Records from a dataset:
⟨

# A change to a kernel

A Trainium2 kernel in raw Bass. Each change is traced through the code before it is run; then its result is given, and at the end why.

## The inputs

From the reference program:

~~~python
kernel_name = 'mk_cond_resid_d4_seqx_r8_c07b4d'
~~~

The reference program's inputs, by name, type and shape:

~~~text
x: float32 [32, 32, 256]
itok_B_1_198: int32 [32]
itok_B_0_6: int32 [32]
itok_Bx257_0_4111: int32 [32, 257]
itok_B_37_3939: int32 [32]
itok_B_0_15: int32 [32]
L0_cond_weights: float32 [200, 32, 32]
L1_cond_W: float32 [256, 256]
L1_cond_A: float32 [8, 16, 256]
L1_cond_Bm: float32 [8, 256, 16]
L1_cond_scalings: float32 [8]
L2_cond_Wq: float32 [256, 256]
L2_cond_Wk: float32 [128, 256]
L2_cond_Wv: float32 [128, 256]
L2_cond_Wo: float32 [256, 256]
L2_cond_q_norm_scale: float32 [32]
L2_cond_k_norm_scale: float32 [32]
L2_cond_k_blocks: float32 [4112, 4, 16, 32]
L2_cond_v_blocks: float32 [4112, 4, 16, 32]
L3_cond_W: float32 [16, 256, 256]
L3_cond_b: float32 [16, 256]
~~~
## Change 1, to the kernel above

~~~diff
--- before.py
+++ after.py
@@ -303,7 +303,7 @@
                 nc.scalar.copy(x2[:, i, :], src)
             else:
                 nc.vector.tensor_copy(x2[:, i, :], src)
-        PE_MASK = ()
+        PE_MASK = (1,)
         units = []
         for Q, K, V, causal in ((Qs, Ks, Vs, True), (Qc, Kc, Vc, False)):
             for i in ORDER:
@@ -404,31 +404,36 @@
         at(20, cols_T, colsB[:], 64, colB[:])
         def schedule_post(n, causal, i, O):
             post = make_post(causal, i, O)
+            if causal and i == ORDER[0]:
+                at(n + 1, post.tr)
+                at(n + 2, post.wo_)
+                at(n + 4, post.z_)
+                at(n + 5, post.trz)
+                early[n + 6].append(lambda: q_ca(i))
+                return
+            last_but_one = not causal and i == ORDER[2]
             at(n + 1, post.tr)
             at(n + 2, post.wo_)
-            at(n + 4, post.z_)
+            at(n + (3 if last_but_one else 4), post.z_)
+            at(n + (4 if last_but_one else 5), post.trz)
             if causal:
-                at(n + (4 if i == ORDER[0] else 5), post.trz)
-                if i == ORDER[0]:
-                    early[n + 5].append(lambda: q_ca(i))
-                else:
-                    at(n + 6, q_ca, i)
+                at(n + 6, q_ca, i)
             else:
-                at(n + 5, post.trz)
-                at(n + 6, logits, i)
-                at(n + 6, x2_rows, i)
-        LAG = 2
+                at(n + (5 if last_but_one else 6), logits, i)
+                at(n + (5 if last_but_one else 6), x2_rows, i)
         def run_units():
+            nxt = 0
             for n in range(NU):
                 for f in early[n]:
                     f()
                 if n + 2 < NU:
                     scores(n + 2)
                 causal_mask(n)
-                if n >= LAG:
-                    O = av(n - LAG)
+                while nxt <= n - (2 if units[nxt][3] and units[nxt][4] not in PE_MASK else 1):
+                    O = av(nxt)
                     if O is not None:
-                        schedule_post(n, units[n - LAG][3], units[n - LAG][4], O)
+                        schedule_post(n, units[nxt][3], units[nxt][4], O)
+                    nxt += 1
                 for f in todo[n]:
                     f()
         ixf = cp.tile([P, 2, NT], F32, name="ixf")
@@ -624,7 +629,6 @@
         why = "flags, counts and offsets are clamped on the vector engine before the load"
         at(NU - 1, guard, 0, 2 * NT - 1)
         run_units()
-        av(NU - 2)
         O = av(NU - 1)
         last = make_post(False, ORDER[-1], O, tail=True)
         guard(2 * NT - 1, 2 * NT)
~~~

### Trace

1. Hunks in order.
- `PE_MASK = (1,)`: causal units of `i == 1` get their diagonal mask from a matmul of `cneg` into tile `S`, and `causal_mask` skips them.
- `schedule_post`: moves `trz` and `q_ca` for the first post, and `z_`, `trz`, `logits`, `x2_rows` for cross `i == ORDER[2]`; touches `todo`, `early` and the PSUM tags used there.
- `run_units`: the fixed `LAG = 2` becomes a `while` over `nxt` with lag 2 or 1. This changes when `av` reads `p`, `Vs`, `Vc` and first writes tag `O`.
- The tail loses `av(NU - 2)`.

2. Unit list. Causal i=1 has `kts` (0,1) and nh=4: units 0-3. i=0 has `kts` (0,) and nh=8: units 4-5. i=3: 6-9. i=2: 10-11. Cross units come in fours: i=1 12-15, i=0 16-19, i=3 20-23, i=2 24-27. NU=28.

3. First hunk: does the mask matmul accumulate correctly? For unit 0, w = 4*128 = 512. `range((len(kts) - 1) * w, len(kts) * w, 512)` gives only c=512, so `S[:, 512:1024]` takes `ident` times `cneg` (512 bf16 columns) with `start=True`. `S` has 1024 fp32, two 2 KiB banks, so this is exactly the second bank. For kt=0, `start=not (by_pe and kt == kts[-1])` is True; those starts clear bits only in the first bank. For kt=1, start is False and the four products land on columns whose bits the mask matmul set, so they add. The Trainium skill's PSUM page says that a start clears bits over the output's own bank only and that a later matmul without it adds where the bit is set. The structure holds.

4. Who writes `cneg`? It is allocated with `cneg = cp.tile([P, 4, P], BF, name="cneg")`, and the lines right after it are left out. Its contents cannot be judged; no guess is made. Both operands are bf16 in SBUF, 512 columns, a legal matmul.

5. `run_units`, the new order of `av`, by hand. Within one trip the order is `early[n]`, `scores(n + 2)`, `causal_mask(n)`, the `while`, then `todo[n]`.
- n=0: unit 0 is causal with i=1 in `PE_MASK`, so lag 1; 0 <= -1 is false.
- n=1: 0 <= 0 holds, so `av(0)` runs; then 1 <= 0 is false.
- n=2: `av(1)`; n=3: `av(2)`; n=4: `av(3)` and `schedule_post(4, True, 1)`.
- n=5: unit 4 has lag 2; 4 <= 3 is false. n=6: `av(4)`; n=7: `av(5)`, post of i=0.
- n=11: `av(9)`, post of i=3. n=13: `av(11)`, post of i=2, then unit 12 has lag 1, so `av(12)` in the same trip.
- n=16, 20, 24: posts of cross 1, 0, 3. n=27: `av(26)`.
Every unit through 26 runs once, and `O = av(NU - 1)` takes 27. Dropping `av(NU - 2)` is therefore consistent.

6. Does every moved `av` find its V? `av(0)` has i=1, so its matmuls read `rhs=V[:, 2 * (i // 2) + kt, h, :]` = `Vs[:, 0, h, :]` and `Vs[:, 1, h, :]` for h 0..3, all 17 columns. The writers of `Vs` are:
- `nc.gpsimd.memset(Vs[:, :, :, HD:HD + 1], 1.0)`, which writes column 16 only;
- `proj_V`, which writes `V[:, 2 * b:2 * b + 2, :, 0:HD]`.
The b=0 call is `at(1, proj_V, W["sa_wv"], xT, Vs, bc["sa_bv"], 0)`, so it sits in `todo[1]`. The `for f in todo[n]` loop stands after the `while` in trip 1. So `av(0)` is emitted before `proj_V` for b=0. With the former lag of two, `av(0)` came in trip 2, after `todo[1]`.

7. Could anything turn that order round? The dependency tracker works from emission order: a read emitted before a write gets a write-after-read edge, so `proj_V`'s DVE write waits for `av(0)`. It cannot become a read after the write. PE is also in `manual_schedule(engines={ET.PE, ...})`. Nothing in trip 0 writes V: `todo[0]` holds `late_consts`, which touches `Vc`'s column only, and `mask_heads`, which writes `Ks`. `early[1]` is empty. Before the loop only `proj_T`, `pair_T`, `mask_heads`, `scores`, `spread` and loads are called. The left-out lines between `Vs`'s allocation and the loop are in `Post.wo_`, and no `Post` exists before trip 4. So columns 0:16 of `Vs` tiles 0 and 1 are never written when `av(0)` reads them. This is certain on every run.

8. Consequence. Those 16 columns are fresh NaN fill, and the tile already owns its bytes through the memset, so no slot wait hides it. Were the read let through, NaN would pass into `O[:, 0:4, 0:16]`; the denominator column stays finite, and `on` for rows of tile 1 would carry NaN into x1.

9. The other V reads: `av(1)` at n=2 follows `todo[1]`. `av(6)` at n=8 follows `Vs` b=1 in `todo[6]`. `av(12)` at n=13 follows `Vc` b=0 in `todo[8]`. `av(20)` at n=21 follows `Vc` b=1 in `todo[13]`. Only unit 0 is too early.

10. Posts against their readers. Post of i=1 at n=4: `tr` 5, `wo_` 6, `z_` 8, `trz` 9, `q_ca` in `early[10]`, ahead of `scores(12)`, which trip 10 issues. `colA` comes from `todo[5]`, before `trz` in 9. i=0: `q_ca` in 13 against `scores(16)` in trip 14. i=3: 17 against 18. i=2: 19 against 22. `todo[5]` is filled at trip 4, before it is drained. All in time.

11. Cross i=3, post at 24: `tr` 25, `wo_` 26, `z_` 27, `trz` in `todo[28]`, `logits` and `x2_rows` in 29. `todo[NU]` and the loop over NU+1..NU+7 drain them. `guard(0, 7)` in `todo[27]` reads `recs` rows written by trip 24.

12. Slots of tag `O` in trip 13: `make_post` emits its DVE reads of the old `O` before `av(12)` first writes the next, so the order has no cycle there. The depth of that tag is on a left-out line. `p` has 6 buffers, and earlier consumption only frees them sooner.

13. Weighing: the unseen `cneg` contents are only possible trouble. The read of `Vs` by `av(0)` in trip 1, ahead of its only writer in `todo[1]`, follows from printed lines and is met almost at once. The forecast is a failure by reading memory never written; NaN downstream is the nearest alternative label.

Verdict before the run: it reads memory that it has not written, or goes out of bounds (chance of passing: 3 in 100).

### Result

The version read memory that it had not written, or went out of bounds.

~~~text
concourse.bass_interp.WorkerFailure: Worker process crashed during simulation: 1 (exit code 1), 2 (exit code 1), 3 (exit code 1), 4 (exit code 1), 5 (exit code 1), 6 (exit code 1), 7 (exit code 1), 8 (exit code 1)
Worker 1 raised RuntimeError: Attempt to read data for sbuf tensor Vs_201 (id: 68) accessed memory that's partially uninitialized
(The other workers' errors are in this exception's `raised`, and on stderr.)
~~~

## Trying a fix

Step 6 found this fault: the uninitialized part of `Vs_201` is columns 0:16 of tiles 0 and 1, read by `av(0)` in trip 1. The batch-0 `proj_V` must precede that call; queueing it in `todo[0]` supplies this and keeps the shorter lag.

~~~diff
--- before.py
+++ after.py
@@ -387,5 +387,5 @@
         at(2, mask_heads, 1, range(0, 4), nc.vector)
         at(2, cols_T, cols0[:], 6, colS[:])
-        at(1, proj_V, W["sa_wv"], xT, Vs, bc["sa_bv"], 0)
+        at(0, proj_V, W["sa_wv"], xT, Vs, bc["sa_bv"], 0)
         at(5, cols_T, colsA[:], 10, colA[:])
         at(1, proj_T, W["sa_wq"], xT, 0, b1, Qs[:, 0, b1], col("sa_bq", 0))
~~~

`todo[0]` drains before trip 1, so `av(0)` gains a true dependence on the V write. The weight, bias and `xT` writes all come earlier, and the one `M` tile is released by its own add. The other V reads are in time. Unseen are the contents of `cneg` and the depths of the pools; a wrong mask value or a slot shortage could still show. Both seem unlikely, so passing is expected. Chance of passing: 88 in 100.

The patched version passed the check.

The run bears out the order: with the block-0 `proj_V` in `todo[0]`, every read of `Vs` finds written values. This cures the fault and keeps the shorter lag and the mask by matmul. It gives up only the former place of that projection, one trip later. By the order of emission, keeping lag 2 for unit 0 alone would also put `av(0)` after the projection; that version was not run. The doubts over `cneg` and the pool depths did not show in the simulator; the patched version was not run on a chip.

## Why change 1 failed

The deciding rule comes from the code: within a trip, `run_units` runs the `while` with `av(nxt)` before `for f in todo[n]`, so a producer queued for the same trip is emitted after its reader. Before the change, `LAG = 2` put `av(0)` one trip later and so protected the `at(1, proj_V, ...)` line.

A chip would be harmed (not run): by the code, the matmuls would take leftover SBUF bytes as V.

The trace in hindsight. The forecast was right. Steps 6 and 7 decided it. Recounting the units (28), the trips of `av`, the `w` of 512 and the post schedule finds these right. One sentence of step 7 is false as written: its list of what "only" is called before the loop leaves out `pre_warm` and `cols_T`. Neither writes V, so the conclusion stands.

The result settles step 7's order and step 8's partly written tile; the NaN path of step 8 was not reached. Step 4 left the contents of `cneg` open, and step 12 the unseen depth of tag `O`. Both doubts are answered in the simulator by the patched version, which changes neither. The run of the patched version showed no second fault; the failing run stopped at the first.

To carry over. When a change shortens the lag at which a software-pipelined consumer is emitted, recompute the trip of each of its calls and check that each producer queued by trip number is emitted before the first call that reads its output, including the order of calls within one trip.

⟩

Required action: Transcribe the records above exactly, beginning at the line that contains "- The tail loses" and ending with the line that contains "2. Unit list.", both included, and nothing else.

Task solution:
- The tail loses `av(NU - 2)`.

2. Unit list. Causal i=1 has `kts` (0,1) and nh=4: units 0-3. i=0 has `kts` (0,) and nh=8: units 4-5. i=3: 6-9. i=2: 10-11. Cross units come in fours: i=1 12-15, i=0 16-19, i=3 20-23, i=2 24-27. NU=28.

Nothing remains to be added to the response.